MontyCarloHall 2 days ago | parent [-]

This is a great conference talk, thanks for sharing!

To summarize, the authors enlisted a panel of expert developers to review the quality of various pull requests, in terms of architecture, readability, maintainability, etc. (see 8:27 in the video for a partial list of criteria), and then somehow aggregate these criteria into an overall "productivity score." They then trained a model on the judgments of the expert developers, and found that their model had a high correlation with the experts' judgment. Finally, they applied this model to PRs across thousands of codebases, with knowledge of whether the PR was AI-assisted or not.

They found a 35-40% productivity gain for easy/greenfield tasks, 10-15% for hard/greenfield tasks, 15-20% for easy/brownfield tasks, and 0-10% for hard/brownfield tasks. Most productivity gains went towards "reworked" code, i.e. refactoring of recent code.

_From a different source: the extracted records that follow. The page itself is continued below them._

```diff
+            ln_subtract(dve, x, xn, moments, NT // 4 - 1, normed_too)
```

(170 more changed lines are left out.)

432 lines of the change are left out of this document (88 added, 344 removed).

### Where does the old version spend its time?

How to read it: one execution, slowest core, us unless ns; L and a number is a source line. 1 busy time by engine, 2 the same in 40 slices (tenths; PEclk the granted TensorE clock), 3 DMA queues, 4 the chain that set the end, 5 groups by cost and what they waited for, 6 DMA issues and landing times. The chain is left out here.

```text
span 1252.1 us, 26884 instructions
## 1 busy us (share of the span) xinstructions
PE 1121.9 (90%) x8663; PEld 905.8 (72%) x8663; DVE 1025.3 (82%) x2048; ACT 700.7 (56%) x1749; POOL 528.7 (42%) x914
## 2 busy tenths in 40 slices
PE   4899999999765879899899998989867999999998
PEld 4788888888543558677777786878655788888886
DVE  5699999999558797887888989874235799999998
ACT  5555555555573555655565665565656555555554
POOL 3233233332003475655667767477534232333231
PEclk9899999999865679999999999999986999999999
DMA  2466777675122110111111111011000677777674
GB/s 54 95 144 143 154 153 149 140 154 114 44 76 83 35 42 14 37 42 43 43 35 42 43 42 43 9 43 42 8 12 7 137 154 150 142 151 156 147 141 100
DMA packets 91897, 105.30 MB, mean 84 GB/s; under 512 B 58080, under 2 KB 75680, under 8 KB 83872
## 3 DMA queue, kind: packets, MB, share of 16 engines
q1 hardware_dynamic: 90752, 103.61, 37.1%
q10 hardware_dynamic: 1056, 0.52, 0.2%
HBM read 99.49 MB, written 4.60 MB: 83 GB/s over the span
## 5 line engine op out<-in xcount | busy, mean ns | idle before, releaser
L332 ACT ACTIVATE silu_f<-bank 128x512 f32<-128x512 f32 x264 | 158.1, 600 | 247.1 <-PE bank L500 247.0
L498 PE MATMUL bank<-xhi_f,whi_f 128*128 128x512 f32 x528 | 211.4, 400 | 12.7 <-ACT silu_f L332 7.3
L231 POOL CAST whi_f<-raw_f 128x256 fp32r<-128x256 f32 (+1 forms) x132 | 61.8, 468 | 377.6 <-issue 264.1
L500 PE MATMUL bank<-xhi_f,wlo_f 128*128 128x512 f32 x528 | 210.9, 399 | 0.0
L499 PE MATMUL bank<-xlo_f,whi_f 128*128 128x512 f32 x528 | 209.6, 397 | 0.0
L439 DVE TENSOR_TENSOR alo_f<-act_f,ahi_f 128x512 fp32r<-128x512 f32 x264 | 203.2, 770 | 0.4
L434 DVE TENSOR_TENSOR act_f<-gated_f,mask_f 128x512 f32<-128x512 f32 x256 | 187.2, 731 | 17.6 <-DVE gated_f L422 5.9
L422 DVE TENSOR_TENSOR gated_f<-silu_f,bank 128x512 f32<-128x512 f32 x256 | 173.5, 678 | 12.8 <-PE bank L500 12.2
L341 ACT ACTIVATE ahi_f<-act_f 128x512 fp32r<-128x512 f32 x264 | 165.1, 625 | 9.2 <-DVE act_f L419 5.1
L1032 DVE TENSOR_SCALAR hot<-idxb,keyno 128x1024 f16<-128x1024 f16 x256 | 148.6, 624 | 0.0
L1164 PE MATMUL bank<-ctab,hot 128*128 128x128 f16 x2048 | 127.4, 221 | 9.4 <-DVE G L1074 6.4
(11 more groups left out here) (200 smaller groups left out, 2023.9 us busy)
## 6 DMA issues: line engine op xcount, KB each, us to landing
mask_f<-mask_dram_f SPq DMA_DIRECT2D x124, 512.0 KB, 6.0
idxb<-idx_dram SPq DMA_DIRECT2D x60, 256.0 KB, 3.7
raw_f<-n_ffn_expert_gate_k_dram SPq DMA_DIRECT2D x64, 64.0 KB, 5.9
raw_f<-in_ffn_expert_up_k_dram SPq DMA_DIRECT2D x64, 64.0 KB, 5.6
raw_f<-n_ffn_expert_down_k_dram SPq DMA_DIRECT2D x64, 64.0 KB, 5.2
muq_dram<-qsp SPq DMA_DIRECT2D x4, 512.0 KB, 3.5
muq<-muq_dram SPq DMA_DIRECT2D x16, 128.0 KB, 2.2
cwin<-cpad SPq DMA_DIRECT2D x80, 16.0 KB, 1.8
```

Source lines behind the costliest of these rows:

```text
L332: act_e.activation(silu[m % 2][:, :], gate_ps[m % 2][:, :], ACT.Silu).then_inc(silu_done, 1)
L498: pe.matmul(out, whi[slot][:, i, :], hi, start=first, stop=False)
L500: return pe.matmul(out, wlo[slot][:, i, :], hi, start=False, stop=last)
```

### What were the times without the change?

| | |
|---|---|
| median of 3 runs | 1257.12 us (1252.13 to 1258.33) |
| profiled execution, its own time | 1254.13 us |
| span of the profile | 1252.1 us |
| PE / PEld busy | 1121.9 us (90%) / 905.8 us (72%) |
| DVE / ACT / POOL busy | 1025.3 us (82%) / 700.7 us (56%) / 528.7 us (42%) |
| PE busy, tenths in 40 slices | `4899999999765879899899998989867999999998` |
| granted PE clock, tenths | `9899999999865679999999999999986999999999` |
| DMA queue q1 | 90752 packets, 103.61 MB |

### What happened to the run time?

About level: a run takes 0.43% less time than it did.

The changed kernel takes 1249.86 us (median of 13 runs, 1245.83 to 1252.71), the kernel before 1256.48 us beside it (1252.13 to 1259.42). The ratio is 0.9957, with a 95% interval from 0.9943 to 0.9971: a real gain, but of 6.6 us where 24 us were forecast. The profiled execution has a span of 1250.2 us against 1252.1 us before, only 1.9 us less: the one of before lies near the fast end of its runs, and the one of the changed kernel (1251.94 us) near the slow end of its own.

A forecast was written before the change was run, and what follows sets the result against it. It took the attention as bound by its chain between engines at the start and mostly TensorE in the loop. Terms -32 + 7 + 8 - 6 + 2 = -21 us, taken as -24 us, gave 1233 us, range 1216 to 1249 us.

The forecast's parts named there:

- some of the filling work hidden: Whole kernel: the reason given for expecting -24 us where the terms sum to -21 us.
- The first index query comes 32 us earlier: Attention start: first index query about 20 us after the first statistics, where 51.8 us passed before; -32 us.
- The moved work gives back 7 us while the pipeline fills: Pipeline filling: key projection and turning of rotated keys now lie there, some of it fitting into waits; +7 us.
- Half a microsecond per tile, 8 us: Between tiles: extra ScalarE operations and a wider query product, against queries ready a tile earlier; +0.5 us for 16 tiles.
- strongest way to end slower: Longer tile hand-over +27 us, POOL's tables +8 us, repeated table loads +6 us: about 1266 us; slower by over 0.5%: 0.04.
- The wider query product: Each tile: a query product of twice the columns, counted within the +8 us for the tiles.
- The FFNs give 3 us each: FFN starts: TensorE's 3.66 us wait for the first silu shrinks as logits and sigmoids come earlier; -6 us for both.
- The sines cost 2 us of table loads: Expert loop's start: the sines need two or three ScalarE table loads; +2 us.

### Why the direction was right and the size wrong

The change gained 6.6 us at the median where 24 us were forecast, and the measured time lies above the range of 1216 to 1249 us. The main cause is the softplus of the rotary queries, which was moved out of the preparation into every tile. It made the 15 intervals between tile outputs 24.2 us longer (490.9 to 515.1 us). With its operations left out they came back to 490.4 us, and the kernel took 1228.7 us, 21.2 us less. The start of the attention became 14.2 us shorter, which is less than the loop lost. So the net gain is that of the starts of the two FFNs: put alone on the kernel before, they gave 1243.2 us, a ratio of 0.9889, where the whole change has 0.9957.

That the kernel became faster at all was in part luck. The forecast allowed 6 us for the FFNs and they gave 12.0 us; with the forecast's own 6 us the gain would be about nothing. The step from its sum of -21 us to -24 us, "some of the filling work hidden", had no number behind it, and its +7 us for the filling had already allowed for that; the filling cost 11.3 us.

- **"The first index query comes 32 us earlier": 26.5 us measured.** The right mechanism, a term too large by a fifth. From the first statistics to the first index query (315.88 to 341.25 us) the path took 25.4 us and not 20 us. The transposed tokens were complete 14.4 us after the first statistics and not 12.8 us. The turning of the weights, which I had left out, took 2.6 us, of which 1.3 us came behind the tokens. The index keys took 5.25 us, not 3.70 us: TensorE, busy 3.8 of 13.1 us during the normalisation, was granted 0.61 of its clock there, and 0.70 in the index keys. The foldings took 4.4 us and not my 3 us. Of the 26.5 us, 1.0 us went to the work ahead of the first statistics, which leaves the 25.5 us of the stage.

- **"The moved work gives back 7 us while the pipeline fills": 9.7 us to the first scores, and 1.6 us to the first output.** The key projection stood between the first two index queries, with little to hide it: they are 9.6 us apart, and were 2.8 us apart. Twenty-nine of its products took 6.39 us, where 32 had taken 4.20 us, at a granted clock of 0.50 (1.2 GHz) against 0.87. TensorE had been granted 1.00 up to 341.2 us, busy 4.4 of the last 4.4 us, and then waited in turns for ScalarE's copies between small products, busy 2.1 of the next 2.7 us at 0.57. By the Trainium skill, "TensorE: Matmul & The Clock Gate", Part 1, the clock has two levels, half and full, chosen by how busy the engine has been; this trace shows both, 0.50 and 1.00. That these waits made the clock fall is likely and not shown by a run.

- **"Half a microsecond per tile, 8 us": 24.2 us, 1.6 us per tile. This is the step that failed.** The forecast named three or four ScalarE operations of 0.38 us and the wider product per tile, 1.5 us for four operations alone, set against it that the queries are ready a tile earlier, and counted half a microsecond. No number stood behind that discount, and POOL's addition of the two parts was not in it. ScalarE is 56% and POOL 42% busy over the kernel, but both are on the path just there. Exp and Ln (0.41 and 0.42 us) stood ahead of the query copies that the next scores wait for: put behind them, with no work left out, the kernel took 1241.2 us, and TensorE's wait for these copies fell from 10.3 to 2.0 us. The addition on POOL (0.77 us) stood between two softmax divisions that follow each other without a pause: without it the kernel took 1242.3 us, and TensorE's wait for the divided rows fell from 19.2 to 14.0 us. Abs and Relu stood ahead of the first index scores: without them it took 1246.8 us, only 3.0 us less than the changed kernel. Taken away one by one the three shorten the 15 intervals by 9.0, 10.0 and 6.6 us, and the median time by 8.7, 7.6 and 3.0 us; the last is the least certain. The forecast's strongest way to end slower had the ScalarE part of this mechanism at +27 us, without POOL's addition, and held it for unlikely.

All in all, this is a great attempt at rigorously quantifying AI impact. However, I do take one major issue with it. Let's assume that their "productivity score" does indeed capture the overall quality of a PR (big assumption). I'm not sure this measures the overall net positive/negative impact to the codebase. Just because a PR is well-written according to a panel of expert engineers doesn't mean it's valuable to the project as a whole. Plenty of well-written code is utterly superfluous (trivial object setters/getters come to mind). Conversely, code that might appear poorly written to an outsider expert engineer could be essential to the project (the highly optimized C/assembly code of ffmpeg comes to mind, or to use an extreme example, anything from Arthur Whitney). "Reworking" that code to be "better written" would be hugely detrimental, even though the judgment of an outside observer (and an AI trained on it) might conclude that said code is terrible.